With Tucker hauling lobster pots, younger brother Lincoln working the fields alongside his father, Caitlin running the day-to-day operations on the business end, and younger sister Casey handling promotion, the family feels it has everything in place to succeed. They’ve even lined up volunteer labor from friends and extended family members to tear down and rebuild the century-old farmstand and replace it with a state-of-the-art (or close to it) production kitchen.

“I’m getting old,” said Jodie Jordan. “I’ve told them, if they want to keep this going they need a better, a more modern facility.”

The only missing element, it seems, is capital, a rare crop among farmers.

“My father gave us everything we needed to survive by running this farm, but the economy has been not so great,” said Caitlin Jordan. “His credit is non-existent, really. I’m pretty tapped out from my student loans. I’m just barely making payments on those. So, to go to a bank is not likely to happen.”

The Kickstarter campaign is not a call for free money, although Caitlin Jordan says it is a call for community support. The family gives something for every donation – “We can at least give back that which we have,” said Caitlin Jordan. Pledge gifts range from your name written on the donor wall of the new produce stand, given for a $1 donation, to a five-year, all-you-can-eat bonanza from Alewive’s produce for $10,000.

“We figured, let’s give it a shot and see if the community will respond to our cry for support,” said Caitlin Jordan. “If nothing else, it’s been a great community experiment to see, do people want to have farming continue in Cape Elizabeth?

“If we could just get a lot of a little, it will add up quickly,” she said.

Locally, food-based Kickstarter drives have seemed to be hit-or-miss.

The Oyster River Farm in Warren recently made its $10,000 goal, allowing it to start a weekly, horse-drawn delivery service from March to August in Rockland. Last year, Food Coma TV of Portland raised more than $7,000 to produce a series of short films on the Maine’s food culture in the suburbs just outside the limits of its largest city. Meanwhile, Open Water Theater Arts of South Portland last year successfully launched Of Farms & Fables, a cross-pollination of actors and farmers, with $5,540 raised on Kickstarter.

But The Long Barn, an educational initiative at Scarborough Land Trust’s Broadturn Farm property, failed in August to raise $4,000 to pay for a cob oven used for various cooking classes.

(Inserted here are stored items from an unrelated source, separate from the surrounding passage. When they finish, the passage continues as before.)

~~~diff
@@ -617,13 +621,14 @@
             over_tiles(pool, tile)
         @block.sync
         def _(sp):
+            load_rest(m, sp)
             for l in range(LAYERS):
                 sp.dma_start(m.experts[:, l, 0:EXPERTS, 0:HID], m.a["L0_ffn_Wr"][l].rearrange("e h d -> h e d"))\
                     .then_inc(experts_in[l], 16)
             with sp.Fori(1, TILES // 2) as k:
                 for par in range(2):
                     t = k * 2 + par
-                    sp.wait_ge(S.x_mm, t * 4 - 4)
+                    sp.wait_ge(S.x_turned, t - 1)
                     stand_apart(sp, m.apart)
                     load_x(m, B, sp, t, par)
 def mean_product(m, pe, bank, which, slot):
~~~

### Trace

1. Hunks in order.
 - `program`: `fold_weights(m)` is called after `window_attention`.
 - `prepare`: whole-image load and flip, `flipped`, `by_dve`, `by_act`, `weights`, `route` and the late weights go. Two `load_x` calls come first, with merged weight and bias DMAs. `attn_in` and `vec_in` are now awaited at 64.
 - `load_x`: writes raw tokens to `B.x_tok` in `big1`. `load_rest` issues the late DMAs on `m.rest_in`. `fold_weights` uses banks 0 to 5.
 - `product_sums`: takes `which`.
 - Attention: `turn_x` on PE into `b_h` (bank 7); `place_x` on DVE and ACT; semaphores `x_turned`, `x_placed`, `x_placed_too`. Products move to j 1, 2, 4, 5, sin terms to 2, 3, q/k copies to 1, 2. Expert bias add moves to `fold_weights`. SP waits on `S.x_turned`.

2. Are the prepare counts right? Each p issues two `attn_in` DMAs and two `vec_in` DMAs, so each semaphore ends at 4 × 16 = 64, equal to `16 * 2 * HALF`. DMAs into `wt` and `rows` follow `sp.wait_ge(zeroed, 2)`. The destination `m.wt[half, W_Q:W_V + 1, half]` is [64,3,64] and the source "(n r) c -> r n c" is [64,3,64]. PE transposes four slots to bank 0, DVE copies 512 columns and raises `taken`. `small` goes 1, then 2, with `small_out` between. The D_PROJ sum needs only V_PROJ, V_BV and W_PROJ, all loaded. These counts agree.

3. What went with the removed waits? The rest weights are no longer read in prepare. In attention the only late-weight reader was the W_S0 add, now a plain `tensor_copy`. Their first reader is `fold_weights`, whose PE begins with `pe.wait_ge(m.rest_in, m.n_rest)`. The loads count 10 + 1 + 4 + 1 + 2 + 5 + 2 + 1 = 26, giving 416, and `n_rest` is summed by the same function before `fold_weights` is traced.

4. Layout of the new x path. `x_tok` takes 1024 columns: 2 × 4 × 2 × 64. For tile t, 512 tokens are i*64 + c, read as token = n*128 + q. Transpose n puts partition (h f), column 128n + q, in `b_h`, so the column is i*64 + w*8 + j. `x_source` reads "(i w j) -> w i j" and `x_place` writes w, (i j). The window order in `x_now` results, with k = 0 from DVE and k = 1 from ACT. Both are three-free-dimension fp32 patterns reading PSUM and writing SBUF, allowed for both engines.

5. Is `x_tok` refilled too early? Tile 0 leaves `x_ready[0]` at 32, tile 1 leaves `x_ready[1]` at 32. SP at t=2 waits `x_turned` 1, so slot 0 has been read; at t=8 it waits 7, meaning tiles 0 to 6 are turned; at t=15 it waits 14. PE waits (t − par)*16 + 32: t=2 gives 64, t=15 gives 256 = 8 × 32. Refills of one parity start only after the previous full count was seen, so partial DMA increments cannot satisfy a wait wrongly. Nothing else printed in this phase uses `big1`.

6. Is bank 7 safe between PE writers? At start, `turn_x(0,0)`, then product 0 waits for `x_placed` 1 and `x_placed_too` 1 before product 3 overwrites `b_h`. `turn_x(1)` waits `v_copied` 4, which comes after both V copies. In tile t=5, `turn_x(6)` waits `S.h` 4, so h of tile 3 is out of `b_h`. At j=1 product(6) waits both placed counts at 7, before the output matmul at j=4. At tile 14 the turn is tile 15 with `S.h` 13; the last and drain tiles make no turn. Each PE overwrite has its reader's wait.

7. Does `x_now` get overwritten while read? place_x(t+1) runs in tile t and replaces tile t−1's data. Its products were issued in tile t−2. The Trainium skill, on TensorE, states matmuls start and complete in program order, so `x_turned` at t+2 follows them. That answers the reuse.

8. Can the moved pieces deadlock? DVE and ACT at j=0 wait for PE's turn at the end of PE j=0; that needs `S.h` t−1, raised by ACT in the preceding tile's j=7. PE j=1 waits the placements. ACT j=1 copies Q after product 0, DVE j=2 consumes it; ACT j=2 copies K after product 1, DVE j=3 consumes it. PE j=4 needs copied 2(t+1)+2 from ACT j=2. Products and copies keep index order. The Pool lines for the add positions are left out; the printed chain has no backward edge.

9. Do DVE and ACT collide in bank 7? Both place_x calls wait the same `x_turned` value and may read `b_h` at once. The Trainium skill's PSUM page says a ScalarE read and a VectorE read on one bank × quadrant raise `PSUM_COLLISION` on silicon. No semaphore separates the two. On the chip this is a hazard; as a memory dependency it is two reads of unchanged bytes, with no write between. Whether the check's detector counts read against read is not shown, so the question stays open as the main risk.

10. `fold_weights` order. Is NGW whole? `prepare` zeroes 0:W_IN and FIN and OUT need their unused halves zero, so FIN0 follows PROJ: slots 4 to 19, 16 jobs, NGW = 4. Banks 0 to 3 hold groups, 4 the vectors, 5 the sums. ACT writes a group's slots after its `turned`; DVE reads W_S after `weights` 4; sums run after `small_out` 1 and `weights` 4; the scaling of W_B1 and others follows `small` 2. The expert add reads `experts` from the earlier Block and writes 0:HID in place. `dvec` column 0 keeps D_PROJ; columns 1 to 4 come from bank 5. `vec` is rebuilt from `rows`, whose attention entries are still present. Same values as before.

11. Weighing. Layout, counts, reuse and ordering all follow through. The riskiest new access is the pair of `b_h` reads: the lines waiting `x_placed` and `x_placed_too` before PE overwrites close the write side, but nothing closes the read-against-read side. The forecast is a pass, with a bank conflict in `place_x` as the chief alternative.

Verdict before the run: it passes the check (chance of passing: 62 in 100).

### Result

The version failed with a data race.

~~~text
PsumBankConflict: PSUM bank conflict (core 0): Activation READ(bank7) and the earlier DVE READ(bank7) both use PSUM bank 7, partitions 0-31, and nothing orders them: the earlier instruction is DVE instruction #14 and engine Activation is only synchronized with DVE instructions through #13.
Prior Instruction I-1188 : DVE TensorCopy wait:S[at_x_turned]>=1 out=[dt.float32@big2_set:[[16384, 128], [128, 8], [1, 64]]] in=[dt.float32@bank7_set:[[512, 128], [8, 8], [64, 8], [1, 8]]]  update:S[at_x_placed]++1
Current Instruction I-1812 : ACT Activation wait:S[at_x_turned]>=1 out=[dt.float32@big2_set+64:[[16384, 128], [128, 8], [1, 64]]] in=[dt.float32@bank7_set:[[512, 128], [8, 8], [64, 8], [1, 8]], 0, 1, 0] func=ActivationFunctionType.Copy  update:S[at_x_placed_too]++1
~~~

However, Long Barn director Beatrice Perron Dahlen says there were gains to be had even in the failed fundraising attempt.

“We learned a lot from this one attempt,” she said. “Kickstarter is a pretty neat tool if you can figure out how to utilize it to its best advantage. Even though our first attempt failed, we found use of the site was still a great tool for building our community.”

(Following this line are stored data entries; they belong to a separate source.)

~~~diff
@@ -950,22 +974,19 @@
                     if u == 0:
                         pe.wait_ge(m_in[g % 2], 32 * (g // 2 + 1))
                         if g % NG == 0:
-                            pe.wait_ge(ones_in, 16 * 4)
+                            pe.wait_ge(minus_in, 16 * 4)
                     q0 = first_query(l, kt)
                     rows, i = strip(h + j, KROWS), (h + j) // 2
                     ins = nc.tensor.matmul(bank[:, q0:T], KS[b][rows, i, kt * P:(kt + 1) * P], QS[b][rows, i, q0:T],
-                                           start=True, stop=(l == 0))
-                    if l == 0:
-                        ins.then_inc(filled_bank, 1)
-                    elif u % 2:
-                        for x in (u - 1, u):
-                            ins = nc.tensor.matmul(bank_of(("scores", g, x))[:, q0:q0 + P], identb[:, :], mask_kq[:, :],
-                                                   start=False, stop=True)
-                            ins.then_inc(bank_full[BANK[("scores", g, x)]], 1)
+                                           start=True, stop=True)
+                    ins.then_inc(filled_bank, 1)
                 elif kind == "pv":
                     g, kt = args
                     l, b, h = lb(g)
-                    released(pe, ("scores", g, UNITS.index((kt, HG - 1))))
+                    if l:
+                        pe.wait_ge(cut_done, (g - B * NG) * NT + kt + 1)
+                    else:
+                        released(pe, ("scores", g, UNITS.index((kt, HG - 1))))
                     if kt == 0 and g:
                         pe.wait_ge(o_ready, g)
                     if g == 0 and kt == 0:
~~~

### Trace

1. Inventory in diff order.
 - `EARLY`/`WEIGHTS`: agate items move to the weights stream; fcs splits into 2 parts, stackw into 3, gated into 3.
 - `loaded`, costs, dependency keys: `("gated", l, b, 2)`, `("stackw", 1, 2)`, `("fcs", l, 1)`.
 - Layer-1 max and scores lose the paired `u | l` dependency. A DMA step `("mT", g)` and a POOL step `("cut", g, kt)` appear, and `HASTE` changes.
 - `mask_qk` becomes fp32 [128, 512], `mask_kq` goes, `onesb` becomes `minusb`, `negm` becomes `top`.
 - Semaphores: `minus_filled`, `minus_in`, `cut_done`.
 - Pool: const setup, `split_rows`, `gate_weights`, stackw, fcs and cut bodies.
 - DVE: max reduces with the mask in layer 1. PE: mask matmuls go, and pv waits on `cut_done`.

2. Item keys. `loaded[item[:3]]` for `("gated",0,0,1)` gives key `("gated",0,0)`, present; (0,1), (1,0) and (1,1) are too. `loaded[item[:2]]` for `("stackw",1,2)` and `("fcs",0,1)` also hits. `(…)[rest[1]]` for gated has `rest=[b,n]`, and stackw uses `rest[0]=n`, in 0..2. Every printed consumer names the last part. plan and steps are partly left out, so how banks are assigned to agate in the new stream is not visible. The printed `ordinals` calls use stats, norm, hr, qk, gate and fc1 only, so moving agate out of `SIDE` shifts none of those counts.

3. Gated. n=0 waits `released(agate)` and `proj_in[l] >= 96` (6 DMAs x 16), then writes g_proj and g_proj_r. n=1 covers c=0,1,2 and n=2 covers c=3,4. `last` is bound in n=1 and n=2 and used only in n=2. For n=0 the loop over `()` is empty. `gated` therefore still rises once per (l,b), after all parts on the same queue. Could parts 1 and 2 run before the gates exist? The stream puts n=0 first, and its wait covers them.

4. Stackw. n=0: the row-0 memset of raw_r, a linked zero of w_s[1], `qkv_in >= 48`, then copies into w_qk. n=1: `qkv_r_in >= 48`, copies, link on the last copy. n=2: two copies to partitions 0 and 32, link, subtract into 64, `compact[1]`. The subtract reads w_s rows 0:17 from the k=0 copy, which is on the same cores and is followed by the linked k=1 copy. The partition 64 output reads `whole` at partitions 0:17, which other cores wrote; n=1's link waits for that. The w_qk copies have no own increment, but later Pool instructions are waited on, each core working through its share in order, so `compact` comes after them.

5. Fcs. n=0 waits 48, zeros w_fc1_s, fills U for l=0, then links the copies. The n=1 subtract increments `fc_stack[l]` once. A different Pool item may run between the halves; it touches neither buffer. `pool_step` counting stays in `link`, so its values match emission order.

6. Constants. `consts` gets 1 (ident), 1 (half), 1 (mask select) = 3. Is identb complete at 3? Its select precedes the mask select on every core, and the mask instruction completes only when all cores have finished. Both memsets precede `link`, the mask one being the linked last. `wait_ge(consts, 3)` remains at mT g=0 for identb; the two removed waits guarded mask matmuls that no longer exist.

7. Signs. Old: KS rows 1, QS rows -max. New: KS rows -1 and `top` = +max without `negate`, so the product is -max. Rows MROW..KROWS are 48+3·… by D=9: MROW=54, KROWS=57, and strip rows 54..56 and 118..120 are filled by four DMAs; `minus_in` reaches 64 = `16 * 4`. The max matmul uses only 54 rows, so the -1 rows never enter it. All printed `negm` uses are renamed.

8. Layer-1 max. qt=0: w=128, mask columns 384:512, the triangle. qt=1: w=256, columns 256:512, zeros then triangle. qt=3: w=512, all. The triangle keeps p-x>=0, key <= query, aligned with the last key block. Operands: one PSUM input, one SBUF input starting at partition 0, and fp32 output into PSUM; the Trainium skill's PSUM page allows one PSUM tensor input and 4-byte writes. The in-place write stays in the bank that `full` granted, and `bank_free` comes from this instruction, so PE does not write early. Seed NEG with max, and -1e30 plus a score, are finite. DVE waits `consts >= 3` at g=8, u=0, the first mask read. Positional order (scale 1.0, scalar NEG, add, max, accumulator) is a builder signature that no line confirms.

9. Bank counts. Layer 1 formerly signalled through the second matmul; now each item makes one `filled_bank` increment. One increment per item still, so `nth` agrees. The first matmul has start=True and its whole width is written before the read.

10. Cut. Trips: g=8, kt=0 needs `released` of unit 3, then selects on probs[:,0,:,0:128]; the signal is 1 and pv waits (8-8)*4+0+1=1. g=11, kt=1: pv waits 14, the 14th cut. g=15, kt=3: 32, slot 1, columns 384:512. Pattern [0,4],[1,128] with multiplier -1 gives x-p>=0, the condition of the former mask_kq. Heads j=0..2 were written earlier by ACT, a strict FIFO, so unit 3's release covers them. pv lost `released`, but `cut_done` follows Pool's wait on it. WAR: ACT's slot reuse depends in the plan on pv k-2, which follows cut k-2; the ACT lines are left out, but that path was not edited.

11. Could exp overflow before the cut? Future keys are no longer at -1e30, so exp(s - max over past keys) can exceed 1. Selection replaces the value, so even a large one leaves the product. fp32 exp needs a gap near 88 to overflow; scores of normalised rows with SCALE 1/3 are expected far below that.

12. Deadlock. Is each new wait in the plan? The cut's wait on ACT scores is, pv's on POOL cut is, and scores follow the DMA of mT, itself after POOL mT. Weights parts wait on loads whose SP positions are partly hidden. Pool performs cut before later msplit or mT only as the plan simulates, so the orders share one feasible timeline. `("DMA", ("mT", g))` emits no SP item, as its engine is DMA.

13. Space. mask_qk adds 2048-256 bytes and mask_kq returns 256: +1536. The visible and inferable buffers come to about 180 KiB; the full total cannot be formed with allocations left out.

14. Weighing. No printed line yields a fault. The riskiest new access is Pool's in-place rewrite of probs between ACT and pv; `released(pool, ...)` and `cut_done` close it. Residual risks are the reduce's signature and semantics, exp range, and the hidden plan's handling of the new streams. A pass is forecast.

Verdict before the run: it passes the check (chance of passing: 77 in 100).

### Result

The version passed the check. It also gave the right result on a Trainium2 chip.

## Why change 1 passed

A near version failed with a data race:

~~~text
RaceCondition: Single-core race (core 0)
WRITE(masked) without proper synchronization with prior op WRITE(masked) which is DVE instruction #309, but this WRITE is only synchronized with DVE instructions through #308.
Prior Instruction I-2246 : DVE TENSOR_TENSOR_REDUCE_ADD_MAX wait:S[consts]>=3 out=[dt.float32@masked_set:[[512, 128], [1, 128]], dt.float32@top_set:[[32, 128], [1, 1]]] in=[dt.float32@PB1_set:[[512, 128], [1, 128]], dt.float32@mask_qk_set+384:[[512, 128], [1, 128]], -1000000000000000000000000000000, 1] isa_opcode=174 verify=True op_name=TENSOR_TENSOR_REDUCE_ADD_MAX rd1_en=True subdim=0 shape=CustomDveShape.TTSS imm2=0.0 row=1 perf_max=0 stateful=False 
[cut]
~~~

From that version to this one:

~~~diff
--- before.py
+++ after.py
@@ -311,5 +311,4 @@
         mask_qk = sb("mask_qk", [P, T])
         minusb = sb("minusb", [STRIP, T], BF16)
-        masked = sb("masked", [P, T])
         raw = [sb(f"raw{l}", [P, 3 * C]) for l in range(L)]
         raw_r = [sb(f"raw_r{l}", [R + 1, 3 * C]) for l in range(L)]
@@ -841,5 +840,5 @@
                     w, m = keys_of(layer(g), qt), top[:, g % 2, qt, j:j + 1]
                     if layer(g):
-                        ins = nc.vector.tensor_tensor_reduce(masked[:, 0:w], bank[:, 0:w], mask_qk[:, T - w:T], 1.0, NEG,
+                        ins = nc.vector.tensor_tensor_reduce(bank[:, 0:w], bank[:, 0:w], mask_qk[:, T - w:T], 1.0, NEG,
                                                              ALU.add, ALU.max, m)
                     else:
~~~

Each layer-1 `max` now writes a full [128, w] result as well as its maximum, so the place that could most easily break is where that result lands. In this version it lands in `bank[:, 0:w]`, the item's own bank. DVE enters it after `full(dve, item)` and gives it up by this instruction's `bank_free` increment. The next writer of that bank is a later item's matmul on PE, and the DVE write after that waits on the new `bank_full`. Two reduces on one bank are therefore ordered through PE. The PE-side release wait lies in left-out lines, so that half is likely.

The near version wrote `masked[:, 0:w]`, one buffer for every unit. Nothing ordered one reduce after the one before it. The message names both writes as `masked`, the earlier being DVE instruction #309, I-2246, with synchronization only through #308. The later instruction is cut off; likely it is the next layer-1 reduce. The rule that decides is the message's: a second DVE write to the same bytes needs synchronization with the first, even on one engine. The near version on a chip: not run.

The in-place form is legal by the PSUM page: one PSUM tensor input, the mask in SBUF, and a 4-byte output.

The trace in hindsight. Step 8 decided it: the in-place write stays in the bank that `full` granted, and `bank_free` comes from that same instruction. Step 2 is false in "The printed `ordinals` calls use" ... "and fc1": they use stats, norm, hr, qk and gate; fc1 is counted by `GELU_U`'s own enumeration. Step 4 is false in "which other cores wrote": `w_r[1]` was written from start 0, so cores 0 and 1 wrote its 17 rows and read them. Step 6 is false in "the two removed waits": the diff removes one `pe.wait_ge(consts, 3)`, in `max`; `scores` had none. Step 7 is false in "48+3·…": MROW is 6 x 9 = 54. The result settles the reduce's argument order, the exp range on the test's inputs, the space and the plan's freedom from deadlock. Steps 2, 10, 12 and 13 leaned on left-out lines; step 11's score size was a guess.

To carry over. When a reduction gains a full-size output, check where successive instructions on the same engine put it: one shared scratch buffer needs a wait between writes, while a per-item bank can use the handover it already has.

Perron Dahlen pointed out that most of Long Barn’s pledges came from locals, and many made good on those promised donations by visiting the site in person after the Kickstarter drive ended Aug. 31.

“Kickstarter is all about getting the word out and I think we were more successful at that toward the end,” she said. “It can be very successful, you’ve just got to make it a  compelling story.”

Caitlin Jordan feels her family’s struggle to stay true to their roots and continue working the land, given their descent from the founders of Cape Elizabeth, certainly holds that promise.

If the Kickstarter funds do not materialize, Jordan says she’ll apply for a USDA grant.
“Beyond that, the only backup plan is to piecemeal it together over the next couple of years,” she said. “We won’t be able to have a kitchen, we won’t be able to expand that way. The focus will be to just find a way to make the repairs necessary to keep the roof from falling in.”

And, if that’s as good as it gets, that’s not so bad, she said.

“I have my degree, I could go get a job, but I really don’t want to,” she said. “I love this way if life. I love farming. And I’d like to see my kids raised on a farm someday, like I was.”